An important paper by TE Rohan , Meera et al published in the Journal of the National Cancer Institute has found that the combination of high folate intake and moderate consumption of alcohol shows a marked reduction in incidence of breast cancer.

The researchers examined the association between dietary folate intake and breast cancer risk and its modifications by methionine and alcohol intake in a cohort study of 56,837 women in the Canadian National Breast Screening study.
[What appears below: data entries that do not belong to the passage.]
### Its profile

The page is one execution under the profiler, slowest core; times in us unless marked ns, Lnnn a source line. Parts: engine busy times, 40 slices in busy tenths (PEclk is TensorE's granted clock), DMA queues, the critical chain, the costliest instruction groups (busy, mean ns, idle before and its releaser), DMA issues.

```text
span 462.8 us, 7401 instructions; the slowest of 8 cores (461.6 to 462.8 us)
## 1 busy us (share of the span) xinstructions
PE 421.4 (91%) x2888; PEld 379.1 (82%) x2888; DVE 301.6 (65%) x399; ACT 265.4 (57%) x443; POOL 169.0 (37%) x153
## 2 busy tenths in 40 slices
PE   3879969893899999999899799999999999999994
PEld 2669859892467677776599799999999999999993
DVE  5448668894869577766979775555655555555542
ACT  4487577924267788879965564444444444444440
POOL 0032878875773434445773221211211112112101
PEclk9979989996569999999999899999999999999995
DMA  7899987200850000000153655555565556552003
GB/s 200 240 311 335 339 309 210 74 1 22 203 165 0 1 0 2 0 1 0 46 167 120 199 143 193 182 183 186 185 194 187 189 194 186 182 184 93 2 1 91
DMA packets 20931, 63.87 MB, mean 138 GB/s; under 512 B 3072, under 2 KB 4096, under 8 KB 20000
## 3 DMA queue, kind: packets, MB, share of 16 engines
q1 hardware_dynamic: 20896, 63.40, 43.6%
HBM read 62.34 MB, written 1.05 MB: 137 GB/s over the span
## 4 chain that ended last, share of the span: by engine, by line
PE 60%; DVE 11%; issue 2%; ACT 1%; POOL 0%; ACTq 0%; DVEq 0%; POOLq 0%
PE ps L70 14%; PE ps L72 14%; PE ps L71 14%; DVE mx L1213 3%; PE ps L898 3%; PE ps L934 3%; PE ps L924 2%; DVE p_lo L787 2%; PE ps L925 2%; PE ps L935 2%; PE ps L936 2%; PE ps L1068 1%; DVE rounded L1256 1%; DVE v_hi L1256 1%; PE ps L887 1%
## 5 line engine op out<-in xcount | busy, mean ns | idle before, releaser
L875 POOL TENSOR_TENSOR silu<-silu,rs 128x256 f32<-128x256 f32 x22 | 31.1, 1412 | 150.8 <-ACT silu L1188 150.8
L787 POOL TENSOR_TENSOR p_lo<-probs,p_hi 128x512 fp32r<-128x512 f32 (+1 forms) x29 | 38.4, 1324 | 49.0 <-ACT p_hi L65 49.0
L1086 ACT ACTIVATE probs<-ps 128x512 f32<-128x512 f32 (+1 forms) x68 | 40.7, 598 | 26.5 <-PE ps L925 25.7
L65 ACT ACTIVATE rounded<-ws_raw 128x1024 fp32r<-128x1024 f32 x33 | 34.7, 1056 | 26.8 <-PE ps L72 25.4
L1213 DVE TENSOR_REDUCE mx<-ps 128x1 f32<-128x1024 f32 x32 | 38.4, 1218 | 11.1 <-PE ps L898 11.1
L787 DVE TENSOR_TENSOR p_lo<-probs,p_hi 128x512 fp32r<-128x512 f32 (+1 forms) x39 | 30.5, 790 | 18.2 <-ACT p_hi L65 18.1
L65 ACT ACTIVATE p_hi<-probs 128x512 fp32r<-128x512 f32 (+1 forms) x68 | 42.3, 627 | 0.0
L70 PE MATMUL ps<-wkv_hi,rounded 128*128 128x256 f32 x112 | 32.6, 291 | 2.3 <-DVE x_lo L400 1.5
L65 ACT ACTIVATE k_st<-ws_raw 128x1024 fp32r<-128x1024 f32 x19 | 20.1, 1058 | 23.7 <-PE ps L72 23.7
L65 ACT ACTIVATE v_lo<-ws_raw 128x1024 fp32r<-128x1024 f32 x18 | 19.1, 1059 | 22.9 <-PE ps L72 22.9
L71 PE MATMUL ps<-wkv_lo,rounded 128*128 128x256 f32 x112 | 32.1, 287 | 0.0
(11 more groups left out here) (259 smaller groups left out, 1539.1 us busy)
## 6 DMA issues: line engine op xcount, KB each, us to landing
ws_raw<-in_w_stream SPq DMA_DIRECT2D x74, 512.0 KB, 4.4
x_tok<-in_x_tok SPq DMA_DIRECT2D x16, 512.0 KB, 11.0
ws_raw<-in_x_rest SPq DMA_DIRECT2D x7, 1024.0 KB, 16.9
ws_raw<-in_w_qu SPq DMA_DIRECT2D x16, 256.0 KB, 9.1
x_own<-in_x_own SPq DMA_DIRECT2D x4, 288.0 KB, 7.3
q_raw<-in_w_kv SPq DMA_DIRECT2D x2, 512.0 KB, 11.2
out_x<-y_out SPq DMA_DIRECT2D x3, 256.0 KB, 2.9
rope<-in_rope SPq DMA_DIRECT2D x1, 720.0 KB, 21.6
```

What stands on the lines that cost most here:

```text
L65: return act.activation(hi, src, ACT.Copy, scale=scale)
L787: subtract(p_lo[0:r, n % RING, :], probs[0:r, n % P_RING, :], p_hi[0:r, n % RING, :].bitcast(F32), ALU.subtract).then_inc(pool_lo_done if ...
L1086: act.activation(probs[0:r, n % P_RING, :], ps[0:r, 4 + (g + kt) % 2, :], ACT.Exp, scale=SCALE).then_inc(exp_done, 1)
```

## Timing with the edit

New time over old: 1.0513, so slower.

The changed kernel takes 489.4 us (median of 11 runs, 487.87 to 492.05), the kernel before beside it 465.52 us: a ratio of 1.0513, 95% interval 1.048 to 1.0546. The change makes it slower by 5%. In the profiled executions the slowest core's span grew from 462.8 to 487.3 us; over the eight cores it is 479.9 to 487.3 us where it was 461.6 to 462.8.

The participants completed a self administered food frequency questionnaire covering 86 food items, including alcohol. The values for folate intake were from dietary sources alone, since data on the content of vitamin supplements was not available. Major sources were liver, green leafy vegetables and whole grain cereals. 1469 women were diagnosed with invasive carcinoma of the breast during the follow up between 1980 and 1993. A control group of 5382 women was also set up at random from the 56,837 participants.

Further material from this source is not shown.